The task: Run through the records and show each line that includes the string "banks".

[Records from a data source]
★ ★ ★ ★ ★

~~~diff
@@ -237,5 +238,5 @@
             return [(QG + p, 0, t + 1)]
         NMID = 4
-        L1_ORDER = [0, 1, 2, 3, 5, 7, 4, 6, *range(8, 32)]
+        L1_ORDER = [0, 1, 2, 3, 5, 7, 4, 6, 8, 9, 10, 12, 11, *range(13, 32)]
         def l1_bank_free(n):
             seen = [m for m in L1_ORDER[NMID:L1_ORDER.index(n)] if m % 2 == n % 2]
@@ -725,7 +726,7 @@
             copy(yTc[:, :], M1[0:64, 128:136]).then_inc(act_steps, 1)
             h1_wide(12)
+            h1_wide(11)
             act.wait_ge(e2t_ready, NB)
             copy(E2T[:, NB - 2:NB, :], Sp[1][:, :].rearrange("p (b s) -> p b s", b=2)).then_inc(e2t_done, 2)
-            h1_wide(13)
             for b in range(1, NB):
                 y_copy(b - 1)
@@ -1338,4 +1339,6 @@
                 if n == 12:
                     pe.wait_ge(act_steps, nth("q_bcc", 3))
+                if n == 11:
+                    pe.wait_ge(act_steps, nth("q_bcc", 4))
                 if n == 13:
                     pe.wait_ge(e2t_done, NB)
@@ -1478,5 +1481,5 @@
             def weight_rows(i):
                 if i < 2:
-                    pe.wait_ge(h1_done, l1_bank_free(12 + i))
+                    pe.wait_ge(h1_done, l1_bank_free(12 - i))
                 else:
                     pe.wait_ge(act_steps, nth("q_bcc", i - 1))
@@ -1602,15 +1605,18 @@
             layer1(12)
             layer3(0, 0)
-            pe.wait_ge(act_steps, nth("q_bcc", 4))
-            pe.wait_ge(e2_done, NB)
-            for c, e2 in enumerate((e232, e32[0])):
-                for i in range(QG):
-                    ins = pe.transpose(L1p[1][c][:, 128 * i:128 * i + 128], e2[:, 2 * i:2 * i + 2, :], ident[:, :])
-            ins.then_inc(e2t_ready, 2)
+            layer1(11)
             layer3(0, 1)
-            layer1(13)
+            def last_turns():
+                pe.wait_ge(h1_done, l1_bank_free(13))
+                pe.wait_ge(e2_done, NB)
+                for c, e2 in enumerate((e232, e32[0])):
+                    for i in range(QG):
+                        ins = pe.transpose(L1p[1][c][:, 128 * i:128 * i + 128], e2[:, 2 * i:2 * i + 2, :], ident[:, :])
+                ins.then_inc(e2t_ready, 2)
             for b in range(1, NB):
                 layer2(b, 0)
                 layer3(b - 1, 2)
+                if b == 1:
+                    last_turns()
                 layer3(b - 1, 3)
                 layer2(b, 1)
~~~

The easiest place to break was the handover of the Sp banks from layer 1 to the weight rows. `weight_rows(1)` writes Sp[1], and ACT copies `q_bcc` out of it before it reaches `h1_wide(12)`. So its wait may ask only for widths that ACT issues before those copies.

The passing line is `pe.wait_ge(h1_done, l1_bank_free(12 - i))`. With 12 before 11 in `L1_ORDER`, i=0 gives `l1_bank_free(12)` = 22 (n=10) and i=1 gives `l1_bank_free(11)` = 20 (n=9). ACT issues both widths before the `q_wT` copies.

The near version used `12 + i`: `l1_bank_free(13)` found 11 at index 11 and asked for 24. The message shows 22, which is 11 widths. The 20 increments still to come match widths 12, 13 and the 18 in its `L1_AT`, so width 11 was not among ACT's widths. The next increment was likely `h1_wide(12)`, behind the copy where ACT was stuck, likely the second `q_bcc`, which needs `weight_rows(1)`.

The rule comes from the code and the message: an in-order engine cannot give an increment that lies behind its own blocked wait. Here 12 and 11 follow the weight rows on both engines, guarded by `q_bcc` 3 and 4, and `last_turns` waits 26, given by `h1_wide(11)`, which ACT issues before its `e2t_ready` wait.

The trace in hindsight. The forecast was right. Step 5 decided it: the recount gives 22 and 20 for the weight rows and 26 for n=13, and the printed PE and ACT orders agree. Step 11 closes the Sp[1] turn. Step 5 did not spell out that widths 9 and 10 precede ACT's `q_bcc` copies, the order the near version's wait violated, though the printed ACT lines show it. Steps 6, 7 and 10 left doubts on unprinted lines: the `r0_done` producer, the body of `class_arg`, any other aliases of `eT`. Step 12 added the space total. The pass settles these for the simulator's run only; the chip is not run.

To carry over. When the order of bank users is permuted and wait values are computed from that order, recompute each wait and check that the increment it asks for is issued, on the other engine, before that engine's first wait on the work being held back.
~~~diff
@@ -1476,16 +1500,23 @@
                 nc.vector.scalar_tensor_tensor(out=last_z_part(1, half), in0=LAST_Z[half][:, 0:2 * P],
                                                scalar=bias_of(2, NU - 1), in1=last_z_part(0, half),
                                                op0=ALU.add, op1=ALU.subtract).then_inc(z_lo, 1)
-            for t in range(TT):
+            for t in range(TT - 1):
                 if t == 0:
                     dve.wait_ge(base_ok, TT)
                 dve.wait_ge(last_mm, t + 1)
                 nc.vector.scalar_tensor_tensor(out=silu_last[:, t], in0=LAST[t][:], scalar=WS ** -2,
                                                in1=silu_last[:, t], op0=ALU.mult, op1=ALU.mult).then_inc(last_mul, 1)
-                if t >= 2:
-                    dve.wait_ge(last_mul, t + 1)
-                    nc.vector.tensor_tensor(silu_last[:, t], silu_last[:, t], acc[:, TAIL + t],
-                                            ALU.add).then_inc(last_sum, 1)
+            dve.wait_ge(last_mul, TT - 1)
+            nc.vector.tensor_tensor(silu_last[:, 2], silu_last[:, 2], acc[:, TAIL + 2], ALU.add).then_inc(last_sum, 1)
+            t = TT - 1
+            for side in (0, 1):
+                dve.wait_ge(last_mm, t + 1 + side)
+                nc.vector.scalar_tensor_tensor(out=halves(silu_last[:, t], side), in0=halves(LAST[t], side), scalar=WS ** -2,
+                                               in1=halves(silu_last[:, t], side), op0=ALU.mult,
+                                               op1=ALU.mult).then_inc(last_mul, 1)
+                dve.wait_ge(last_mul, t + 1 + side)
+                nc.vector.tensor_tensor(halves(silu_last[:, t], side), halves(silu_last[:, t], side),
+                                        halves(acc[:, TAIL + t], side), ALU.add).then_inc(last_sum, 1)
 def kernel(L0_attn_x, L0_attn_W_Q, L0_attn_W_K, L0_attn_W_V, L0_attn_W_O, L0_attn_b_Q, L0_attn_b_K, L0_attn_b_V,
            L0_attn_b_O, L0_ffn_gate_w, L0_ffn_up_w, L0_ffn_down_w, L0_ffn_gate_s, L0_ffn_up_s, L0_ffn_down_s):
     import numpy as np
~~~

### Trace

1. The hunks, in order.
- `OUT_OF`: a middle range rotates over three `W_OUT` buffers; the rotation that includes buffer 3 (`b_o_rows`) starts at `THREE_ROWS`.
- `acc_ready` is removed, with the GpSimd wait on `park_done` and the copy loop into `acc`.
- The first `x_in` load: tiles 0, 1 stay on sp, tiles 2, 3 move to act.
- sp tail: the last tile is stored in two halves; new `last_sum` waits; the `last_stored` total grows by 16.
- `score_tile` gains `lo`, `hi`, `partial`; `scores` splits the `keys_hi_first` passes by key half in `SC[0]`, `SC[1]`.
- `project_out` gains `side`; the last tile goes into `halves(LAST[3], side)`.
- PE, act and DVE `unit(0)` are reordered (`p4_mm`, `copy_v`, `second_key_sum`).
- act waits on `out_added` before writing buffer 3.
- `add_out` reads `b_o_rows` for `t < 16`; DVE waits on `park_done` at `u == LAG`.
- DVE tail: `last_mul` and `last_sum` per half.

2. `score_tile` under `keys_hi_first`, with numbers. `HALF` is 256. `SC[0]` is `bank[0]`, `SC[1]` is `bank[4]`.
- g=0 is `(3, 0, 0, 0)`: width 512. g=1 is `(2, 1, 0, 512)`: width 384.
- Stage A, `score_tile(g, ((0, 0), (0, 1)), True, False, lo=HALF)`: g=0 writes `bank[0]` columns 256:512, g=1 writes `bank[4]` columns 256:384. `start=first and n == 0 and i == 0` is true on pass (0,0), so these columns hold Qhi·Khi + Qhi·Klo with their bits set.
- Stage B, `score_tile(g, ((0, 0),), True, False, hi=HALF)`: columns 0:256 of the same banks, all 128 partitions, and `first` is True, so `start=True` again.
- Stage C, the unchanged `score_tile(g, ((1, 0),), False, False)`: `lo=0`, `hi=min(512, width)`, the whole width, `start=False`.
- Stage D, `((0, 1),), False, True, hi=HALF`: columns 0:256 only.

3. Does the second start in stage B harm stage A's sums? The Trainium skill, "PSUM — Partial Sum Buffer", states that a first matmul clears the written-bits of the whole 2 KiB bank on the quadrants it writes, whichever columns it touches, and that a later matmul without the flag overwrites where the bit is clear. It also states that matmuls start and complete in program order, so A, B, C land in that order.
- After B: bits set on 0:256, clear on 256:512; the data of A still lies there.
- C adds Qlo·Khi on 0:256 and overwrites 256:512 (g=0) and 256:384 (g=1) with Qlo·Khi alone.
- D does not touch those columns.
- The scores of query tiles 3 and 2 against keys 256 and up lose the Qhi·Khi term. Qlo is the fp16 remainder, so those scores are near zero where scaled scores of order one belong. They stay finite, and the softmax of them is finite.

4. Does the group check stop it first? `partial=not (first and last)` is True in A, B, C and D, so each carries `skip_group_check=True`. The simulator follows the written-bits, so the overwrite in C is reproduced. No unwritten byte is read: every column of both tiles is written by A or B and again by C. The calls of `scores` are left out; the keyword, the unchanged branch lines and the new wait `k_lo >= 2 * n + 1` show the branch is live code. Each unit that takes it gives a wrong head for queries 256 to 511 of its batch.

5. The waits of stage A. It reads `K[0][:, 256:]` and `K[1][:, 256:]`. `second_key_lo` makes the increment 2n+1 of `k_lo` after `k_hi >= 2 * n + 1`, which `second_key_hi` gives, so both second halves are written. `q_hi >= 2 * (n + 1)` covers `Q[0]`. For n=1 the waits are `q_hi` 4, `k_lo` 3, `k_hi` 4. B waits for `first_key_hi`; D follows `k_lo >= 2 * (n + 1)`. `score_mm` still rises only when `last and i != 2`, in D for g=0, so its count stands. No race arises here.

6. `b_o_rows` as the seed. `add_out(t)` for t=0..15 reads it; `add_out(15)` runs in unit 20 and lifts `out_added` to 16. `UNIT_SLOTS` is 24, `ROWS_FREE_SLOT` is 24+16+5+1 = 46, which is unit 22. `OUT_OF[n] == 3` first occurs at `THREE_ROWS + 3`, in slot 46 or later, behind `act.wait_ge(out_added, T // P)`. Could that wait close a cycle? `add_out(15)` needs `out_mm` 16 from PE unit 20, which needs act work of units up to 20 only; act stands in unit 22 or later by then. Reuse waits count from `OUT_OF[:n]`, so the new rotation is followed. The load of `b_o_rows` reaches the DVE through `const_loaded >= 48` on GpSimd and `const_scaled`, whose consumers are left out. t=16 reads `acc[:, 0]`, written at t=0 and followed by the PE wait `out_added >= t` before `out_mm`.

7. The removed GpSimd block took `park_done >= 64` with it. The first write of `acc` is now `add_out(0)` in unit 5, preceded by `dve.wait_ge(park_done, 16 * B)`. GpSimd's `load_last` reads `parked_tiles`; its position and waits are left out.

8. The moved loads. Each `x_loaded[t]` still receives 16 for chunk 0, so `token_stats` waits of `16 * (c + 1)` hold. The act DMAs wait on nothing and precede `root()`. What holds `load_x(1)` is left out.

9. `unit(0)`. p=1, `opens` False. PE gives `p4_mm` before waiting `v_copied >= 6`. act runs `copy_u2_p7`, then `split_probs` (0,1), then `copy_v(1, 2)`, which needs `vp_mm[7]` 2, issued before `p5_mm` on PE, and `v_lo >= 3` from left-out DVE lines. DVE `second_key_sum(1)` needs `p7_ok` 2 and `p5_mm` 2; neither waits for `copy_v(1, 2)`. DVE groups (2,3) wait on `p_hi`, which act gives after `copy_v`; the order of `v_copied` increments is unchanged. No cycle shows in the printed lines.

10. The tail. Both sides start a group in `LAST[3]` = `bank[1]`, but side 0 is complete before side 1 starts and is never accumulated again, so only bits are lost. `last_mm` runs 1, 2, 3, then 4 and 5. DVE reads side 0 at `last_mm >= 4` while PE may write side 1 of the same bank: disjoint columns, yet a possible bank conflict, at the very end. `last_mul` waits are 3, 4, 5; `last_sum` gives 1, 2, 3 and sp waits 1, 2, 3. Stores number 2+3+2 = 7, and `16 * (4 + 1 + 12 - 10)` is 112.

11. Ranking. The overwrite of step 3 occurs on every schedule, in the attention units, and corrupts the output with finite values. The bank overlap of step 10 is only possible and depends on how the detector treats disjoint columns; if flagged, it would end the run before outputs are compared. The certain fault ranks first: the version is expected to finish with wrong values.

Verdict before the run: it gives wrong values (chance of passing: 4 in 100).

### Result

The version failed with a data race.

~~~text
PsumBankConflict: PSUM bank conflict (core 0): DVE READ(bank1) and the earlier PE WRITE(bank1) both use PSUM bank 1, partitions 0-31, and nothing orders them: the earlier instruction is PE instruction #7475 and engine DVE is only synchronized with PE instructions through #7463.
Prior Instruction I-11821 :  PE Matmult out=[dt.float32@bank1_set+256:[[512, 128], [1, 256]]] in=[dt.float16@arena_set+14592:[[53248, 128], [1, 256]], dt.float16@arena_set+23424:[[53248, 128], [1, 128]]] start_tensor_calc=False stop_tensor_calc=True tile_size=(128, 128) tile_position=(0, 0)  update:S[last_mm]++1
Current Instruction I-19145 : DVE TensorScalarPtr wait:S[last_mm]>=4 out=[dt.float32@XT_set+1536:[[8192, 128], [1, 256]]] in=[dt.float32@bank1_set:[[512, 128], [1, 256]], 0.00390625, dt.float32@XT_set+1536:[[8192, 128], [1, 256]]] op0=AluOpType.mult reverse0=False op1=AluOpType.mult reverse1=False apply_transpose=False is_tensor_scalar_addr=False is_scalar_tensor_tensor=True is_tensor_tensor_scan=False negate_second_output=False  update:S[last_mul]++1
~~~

★ ★ ★ ★ ★

Written response:
The easiest place to break was the handover of the Sp banks from layer 1 to the weight rows. `weight_rows(1)` writes Sp[1], and ACT copies `q_bcc` out of it before it reaches `h1_wide(12)`. So its wait may ask only for widths that ACT issues before those copies.
- Stage B, `score_tile(g, ((0, 0),), True, False, hi=HALF)`: columns 0:256 of the same banks, all 128 partitions, and `first` is True, so `start=True` again.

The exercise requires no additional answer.